DATA RECORDS: Begin

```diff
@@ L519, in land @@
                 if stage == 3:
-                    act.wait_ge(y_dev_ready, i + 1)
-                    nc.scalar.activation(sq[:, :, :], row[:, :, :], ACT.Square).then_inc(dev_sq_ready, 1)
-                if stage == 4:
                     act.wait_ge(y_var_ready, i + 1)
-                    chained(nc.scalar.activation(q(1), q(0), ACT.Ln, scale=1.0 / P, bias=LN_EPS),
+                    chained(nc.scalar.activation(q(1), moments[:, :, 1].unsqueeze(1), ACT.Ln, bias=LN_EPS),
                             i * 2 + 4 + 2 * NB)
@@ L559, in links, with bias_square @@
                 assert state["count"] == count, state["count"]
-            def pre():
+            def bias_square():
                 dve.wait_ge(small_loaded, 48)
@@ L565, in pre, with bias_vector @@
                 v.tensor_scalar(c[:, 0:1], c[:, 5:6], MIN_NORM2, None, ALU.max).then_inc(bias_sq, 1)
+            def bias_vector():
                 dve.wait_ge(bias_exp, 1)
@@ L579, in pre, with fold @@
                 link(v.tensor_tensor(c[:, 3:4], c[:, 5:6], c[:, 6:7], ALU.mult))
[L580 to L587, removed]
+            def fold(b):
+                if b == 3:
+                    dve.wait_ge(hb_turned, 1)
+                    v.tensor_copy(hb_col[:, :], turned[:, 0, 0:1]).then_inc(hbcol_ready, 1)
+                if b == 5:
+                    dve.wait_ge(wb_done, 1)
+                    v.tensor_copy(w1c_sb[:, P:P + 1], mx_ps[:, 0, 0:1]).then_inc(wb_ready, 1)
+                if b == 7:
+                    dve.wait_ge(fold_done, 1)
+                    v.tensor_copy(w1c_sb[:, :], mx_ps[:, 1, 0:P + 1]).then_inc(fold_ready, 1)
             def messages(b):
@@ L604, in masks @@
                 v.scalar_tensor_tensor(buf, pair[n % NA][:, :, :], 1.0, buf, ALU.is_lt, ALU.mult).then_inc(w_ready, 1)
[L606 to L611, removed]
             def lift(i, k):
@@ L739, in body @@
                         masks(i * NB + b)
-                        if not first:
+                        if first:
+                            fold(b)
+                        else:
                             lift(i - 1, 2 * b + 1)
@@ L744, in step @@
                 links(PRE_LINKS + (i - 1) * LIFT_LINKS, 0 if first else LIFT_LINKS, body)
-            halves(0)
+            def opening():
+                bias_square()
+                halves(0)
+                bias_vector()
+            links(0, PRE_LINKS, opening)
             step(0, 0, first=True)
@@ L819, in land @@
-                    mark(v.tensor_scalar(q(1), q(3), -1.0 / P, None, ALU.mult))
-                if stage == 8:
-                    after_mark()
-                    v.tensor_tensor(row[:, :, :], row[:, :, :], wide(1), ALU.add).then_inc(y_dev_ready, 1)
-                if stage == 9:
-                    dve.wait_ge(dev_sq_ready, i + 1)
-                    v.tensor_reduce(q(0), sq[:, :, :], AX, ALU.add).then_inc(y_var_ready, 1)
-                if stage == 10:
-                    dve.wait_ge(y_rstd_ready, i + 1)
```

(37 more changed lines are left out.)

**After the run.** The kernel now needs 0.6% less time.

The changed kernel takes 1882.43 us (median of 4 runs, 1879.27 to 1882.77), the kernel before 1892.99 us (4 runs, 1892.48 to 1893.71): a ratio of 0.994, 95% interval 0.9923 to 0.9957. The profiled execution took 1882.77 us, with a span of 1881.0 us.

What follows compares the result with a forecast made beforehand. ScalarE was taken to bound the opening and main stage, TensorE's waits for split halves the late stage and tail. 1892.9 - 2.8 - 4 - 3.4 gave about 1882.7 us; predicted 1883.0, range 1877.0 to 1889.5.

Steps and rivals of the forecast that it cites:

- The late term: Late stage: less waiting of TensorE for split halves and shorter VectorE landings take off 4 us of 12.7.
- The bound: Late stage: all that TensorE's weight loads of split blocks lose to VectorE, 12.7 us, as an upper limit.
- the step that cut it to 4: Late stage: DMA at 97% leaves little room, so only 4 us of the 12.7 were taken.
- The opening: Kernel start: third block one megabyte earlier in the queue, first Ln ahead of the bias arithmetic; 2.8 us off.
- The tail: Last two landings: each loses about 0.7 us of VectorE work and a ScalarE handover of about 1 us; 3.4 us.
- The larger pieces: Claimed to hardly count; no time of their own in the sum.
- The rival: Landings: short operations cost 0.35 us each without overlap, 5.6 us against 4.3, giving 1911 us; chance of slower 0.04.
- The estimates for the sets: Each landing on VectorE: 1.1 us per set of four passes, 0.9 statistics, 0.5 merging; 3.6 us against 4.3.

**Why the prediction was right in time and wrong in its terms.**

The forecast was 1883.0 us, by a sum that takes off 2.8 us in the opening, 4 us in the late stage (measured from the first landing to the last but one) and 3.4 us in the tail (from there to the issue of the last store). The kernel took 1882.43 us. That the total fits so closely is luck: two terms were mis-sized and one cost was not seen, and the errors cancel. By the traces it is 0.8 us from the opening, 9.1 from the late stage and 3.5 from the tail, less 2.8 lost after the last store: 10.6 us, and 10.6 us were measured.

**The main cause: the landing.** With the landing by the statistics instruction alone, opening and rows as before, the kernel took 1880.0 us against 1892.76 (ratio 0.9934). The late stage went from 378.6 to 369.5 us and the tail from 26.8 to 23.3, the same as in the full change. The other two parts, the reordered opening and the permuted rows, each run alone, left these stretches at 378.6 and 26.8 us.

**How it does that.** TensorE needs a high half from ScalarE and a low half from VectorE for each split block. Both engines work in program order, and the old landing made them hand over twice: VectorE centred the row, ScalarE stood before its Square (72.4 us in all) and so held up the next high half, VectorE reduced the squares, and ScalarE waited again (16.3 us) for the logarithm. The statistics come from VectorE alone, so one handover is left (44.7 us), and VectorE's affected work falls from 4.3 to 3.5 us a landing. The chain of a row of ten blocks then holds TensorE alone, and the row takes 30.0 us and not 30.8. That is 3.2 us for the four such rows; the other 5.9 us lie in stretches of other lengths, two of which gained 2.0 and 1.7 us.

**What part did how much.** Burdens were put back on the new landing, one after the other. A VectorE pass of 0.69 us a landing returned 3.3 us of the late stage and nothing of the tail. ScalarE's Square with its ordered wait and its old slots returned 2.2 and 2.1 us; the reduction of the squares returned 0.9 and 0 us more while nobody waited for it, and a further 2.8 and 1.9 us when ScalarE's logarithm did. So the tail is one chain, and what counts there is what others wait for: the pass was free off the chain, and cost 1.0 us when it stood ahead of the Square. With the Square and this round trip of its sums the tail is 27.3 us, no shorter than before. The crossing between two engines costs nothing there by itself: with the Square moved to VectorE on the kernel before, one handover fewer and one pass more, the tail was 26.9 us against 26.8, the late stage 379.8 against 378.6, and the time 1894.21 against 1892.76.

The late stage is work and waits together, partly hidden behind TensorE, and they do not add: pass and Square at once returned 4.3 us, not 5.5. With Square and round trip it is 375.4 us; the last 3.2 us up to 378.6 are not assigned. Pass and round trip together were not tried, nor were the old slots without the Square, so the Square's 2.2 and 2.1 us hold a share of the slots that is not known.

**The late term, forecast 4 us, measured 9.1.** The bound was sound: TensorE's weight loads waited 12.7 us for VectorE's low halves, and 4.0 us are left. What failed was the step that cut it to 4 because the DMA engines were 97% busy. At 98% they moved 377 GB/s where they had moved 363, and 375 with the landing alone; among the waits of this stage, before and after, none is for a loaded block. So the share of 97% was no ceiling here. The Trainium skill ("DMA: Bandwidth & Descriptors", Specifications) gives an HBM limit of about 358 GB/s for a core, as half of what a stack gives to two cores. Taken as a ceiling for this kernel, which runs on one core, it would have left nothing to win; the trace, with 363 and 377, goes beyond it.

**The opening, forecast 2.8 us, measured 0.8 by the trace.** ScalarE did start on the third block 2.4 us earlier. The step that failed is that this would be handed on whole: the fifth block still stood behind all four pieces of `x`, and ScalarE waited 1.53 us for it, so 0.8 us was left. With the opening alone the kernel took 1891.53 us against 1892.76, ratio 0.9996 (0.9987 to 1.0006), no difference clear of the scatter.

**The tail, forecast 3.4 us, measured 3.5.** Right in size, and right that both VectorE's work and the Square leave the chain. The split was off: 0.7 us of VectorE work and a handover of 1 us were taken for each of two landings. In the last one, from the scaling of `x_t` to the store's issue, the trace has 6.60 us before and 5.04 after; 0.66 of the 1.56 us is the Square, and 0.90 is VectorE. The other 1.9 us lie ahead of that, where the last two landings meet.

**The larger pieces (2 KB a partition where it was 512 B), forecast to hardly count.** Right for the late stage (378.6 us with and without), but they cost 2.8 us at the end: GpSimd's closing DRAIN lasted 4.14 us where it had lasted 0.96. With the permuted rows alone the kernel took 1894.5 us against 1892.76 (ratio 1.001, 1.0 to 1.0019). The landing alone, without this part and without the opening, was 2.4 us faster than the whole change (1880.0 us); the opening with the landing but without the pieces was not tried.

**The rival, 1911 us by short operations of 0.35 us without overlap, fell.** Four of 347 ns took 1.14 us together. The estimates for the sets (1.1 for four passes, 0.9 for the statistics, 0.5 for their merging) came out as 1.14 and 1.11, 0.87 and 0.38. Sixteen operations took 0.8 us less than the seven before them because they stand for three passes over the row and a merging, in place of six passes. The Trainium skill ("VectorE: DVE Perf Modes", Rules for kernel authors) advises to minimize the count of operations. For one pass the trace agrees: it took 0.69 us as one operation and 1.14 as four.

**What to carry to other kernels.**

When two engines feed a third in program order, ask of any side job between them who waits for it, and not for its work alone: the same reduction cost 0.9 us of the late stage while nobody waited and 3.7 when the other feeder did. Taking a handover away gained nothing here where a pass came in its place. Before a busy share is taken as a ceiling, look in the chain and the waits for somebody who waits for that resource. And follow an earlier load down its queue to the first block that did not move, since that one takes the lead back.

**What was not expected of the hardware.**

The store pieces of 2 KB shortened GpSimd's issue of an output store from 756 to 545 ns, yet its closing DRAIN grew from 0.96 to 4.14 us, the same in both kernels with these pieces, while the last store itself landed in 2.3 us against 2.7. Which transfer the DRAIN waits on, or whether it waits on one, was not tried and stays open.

DATA RECORDS: End

▸ **WHAT IS BEING ASKED**: Each line that has the word "closing" counts once. How many such lines are in the data? Give the number alone.

▸ **ANSWER**: 2